Challenges I ran into
The biggest challenge of this problem is the parsing of data from multiple formats into the format that the drone can understand with speech recognition and style of the user. The engine from API mitigates this by learning every time the user interacts with the system. Node.js was a relatively new platform to the team and we had to spend lot of hours understanding the way things work with frameworks in Node.js. The restricted time per team to use the drones made it even harder to test the code as we built it, so we had to adopt a plan driven approach rather than an agile approach which is more robust and also the battery would have to be recharged due to the intensive communication with the drone.
Accomplishments that I'm proud of
IBM Watson's API is relatively new to the user community and not much support is being offered, still being able to connect it with a drone is another milestone for the team. Implementing REST API & Node.js frameworks on the back-end broadened our outlook towards developing a web application than dedicating to a particular mobile operating system. Utilising networking protocols, UDP for audio and TCP for video stream enabled us to put them in a better way, accessible from any device, from anywhere and at any time.
What I learned
The opportunity for our team to meet and interact with the programmer community in and around College Station and the constant encouragement from industry experts and company representatives is truly a remarkable experience. The ability to discuss your problem as you encounter it enables you to solve the roadblocks in development with ease. The experience of using a Drone API and navigating it to according to a computer program was a fantastic one.

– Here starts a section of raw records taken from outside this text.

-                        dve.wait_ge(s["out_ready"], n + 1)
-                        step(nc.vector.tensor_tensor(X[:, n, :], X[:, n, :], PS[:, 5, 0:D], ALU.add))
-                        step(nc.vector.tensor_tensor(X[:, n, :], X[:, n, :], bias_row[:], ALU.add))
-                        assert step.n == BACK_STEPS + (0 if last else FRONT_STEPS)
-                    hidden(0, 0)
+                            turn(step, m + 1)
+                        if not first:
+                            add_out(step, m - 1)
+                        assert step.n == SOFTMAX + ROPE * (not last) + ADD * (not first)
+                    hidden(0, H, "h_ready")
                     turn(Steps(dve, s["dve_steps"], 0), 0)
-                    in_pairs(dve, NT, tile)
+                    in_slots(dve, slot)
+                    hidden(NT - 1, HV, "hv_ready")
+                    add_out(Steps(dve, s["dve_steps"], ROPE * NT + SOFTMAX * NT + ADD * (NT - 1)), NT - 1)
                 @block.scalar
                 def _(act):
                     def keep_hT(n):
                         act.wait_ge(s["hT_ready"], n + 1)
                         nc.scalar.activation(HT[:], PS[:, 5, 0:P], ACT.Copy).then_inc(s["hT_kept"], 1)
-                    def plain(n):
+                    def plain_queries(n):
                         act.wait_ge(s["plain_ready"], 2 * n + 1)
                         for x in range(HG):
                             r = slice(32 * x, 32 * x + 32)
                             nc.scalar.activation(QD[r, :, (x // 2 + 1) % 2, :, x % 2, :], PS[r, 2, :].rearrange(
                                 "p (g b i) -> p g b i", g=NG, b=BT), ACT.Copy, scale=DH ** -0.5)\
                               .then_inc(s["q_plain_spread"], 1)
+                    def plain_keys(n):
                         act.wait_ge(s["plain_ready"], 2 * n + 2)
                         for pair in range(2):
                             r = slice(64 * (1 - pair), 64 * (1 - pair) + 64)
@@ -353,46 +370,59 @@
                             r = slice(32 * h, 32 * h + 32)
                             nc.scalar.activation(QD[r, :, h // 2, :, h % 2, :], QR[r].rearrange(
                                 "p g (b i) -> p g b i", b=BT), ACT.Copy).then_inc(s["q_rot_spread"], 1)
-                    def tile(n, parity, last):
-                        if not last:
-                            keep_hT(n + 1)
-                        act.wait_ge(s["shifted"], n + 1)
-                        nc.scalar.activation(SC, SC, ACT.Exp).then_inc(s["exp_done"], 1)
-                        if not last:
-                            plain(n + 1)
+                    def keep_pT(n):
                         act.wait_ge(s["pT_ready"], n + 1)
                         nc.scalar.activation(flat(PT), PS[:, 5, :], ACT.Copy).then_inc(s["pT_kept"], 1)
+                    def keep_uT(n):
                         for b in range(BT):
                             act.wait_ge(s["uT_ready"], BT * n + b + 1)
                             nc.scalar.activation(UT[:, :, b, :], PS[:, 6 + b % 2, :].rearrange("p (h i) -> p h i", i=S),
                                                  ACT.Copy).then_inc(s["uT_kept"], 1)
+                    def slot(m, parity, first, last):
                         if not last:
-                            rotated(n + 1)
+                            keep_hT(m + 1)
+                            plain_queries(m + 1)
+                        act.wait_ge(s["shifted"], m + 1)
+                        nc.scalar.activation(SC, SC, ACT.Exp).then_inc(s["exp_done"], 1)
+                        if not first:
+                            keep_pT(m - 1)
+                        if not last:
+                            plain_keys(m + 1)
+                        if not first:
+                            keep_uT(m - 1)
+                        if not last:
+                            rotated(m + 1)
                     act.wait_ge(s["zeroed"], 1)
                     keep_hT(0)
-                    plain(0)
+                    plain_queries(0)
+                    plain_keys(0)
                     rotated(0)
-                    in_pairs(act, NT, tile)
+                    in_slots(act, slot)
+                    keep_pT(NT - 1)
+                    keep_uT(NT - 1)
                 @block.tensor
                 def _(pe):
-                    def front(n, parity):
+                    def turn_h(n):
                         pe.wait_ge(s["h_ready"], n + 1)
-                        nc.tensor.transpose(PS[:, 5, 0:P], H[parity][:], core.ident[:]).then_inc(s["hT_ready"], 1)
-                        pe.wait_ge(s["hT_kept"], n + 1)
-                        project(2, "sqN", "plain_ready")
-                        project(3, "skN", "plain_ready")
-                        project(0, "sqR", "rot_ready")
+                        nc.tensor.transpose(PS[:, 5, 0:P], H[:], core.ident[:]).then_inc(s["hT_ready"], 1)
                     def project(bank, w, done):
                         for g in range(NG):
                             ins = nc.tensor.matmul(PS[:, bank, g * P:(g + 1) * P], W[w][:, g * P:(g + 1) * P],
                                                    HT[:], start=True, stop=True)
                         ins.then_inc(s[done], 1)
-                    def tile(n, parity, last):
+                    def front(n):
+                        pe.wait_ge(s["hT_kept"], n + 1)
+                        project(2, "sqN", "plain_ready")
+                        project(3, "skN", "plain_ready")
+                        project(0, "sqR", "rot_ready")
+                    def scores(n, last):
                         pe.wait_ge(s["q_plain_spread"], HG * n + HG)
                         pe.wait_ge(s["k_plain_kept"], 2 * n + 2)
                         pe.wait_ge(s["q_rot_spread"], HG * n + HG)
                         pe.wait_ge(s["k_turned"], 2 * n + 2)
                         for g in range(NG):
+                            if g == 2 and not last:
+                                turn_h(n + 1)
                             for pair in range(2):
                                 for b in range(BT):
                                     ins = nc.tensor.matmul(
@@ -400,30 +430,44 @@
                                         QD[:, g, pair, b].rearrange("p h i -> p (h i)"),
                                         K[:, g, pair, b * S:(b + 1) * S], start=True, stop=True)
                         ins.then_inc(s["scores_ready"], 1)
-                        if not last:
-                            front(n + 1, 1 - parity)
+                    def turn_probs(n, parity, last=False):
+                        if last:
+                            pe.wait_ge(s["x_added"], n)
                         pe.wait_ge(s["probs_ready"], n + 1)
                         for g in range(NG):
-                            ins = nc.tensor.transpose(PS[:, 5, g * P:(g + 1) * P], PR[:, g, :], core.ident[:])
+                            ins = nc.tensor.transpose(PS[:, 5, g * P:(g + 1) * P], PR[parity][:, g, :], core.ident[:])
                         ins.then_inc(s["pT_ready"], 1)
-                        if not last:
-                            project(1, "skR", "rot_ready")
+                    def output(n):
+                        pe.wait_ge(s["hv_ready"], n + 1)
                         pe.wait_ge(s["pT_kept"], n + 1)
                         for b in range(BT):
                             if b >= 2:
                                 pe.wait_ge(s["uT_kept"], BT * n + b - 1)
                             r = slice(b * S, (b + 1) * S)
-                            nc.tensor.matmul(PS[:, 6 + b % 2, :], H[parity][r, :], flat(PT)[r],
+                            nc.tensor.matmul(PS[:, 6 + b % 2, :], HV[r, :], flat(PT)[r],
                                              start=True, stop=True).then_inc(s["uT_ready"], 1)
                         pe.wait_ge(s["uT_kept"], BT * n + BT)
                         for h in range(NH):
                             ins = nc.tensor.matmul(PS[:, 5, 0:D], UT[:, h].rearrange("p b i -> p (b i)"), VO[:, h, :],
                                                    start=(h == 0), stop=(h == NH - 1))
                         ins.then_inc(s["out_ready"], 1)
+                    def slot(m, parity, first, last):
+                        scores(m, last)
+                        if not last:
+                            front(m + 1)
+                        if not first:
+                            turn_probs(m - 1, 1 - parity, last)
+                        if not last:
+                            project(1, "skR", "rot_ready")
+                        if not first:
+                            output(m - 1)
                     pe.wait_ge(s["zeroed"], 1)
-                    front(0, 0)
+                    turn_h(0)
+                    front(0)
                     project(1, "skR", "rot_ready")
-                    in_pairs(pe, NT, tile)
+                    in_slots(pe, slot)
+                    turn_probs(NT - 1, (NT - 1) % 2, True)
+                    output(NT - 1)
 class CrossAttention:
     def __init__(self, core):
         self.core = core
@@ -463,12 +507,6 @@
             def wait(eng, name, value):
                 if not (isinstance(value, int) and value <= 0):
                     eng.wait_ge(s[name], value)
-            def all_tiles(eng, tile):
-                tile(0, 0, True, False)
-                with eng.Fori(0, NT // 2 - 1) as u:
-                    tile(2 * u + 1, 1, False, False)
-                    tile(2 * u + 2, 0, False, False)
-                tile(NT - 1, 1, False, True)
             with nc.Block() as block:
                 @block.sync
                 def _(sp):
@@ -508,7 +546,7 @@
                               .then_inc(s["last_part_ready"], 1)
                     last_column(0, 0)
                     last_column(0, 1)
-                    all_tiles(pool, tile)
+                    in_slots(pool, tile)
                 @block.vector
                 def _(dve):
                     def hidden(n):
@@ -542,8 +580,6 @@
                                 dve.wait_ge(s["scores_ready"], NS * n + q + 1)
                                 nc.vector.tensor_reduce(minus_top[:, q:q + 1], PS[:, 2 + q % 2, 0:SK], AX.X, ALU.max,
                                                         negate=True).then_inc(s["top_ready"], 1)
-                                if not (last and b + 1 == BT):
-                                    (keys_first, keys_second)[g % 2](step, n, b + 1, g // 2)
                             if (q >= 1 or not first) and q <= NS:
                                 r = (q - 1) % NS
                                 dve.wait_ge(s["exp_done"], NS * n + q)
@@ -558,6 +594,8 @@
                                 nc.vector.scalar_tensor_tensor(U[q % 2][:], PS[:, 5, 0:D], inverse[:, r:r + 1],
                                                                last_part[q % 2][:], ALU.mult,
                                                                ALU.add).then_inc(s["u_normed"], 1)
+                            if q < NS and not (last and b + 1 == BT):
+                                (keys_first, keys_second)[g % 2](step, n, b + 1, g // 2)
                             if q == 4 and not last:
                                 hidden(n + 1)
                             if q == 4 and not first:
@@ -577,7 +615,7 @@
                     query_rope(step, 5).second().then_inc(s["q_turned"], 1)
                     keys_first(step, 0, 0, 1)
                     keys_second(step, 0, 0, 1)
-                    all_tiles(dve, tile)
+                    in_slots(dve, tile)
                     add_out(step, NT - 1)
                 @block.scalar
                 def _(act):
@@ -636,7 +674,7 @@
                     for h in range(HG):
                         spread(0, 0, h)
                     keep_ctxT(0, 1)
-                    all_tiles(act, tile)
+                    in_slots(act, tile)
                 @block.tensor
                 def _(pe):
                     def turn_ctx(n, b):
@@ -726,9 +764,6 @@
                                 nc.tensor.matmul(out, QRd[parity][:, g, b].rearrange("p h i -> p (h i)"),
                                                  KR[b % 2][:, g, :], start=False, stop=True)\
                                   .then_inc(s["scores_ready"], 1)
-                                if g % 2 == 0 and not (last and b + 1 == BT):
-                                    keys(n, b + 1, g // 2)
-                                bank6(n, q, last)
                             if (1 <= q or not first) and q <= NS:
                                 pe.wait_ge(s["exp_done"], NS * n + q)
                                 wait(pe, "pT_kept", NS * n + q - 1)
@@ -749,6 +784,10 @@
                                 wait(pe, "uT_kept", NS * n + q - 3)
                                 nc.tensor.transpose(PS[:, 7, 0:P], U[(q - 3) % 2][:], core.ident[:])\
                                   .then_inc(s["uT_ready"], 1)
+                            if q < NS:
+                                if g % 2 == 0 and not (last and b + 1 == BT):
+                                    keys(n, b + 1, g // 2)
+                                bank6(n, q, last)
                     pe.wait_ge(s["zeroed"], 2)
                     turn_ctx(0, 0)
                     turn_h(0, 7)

What's next for Voice Controlled Drone Navigation
The voice controlled drone navigation is a radical idea and is the basis for our future development wherein we look forward to understanding natural language better using NLP classifier and we look forward to integrate more robust APIs to make an autonomous drone, capable of reacting to stimuli and context awareness. With the aim to solve the problems faced of estimating damage caused to a property from an aerial survey can help small, medium and large enterprises in expanding to other parts of the world and that of finding survivors when a terrorist attack or tracking suspicious activity without risking a human life is a very powerful motivator for our team to carry this momentum moving forward and contribute to the community of developers.